State v. Nash

272 S.W.2d 179, 1954 Mo. LEXIS 777
CourtSupreme Court of Missouri
DecidedNovember 8, 1954
Docket44324
StatusPublished
Cited by14 cases

This text of 272 S.W.2d 179 (State v. Nash) is published on Counsel Stack Legal Research, covering Supreme Court of Missouri primary law. Counsel Stack provides free access to over 12 million legal documents including statutes, case law, regulations, and constitutions.

Bluebook
State v. Nash, 272 S.W.2d 179, 1954 Mo. LEXIS 777 (Mo. 1954).

Opinion

HOLLINGSWORTH, Judge.

Defendant has appealed from a sentence of imprisonment in the State Penitentiary for a term of seven years imposed upon him in conformity with the verdict of the jury finding him guilty of the crime of incest upon his thirteen-year-old daughter. He contends that: (1) the testimony of said daughter, hereinafter for convenience referred to as prosecutrix, is uncorroborated and unconvincing; and (2) the verdict is (a) against the greater weight of the credible evidence and (b) the result of passion and prejudice.
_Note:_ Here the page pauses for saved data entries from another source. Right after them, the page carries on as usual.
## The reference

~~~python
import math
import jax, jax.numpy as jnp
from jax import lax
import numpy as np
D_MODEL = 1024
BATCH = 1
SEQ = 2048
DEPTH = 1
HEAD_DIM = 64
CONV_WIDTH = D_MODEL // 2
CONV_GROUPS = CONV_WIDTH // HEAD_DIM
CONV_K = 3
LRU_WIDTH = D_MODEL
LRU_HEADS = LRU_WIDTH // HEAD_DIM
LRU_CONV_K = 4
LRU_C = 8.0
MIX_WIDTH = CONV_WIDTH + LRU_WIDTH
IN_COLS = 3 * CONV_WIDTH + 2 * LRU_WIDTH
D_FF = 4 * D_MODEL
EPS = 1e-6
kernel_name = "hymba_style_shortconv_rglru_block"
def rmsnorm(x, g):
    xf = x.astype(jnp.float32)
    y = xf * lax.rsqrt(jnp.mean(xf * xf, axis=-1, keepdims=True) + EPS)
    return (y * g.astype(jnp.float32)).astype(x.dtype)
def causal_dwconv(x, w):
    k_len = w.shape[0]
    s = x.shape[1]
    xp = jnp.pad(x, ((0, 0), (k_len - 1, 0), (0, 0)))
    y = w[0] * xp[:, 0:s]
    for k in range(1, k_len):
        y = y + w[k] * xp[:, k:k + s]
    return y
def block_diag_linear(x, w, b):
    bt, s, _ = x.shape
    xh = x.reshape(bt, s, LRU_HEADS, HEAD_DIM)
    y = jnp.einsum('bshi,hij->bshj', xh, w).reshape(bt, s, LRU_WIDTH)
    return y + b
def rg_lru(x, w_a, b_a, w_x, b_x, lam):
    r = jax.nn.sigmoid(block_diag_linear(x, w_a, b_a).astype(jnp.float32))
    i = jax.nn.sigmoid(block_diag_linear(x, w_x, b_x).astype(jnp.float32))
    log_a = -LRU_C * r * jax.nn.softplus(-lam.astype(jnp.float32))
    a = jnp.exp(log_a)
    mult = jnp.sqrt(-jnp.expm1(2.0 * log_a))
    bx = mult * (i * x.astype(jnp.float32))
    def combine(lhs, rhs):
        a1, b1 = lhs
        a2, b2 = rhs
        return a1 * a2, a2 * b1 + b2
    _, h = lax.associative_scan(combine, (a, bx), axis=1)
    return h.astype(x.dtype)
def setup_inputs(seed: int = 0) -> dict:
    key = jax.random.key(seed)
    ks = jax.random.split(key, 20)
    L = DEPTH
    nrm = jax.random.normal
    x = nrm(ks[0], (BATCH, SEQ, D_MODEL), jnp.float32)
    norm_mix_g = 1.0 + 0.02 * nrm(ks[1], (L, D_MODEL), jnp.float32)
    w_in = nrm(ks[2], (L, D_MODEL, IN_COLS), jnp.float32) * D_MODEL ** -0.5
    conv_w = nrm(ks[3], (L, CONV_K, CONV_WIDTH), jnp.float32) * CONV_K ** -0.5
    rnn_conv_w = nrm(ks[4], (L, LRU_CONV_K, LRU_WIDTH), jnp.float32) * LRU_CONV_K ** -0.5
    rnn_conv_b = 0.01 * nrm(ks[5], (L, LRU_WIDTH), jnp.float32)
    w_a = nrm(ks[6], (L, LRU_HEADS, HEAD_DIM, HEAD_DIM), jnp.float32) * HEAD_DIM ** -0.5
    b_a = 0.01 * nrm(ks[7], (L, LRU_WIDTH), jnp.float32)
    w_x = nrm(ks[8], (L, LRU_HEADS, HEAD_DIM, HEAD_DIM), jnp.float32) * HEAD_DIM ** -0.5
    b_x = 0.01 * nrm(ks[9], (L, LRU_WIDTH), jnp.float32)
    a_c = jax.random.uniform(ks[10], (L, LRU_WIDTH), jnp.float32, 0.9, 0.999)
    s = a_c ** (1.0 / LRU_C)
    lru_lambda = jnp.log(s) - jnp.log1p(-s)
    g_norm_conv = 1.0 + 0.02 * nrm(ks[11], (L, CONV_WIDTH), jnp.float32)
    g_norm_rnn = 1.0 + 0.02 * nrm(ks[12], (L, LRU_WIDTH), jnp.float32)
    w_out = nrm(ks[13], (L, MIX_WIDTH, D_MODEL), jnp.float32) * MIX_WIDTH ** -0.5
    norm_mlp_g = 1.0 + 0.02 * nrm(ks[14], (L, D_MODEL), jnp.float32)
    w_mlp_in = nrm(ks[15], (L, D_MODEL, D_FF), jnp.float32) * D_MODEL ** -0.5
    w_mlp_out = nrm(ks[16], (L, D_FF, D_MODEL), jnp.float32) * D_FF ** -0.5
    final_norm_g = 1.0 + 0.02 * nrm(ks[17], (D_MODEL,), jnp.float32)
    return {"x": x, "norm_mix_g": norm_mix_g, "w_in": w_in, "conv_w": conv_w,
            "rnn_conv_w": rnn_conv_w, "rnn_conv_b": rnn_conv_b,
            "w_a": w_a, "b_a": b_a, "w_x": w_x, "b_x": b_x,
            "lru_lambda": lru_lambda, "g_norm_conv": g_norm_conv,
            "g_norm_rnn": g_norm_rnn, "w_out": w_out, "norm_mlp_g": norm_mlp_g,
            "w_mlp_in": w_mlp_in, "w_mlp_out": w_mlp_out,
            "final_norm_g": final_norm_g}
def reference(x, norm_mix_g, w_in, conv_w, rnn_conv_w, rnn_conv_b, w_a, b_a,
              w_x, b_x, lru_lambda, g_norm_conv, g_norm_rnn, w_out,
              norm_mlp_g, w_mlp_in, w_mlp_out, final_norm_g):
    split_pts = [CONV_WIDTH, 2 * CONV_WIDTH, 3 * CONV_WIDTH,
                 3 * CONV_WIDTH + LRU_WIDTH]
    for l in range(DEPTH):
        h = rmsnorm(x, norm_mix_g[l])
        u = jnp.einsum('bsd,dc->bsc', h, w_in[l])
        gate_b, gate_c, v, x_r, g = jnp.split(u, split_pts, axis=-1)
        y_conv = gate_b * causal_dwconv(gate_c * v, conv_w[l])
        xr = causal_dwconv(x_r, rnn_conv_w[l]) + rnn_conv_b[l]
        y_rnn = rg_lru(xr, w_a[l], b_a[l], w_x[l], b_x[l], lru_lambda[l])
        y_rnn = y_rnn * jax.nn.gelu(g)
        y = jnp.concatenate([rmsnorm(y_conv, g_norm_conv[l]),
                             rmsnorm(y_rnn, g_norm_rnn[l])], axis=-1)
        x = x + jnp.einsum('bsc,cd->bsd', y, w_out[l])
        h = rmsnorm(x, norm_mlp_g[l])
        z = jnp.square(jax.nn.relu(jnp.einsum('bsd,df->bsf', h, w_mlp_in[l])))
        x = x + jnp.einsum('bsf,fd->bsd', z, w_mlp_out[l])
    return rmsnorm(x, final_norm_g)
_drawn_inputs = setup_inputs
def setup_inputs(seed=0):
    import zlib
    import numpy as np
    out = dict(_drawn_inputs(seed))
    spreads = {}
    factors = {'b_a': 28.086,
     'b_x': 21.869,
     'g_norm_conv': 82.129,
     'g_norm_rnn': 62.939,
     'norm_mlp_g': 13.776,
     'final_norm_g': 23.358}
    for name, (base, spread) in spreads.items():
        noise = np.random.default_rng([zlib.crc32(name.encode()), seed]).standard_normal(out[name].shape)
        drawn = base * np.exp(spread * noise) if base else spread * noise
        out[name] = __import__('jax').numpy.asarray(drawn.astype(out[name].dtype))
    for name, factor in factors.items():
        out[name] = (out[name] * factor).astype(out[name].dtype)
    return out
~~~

These contentions require a detailed statement of the testimony.

Prosecutrix testified: She lacks one day of being fourteen years of age, lives in Kansas City, attends Northeast Junior High School, has eight brothers and sisters whose ages range from 21 years to 20 months, and now resides with five of them and her rpother. She knows the nature of an oath. It is a bad thing, perjury, a criminal offense, to lie. She understands the seriousness of the charge against her father and that it is a penitentiary offense. On January 2, 1953, her mother went to the General Hospital for three days. Her father did not want to sleep with the baby, so she slept with the baby. About 9:30 p. m., her father came into the room, forced her — told her — to take off her pajama bottoms and there had sexual relations with her. She understands what sexual relations are, his privates penetrated hers. All six of the children were at home. This had occurred before. It started when she was about eleven years old. Her father would warn prosecutrix not to tell her mother. “Mother always told the girls that if anything ever happened to them they would have to go to a home * * * and he always told me it would be just as bad for me as it would for him, if I told it.” Prosecutrix never told anybody about it until her eleven-year-old sister told the teacher at school. Prose- *181 cutrix then told her mother. “Q. Before April, when you told your mother about it, before that, did you and your other sister (Carol Jean), did you talk about what was going- on? A. Well, she told me that he had been bothering her that once, and I believed her, but I didn’t tell her I believed her, because I didn’t know what to do about it, and so I just let it go. No, I don’t think we ever discussed it together.”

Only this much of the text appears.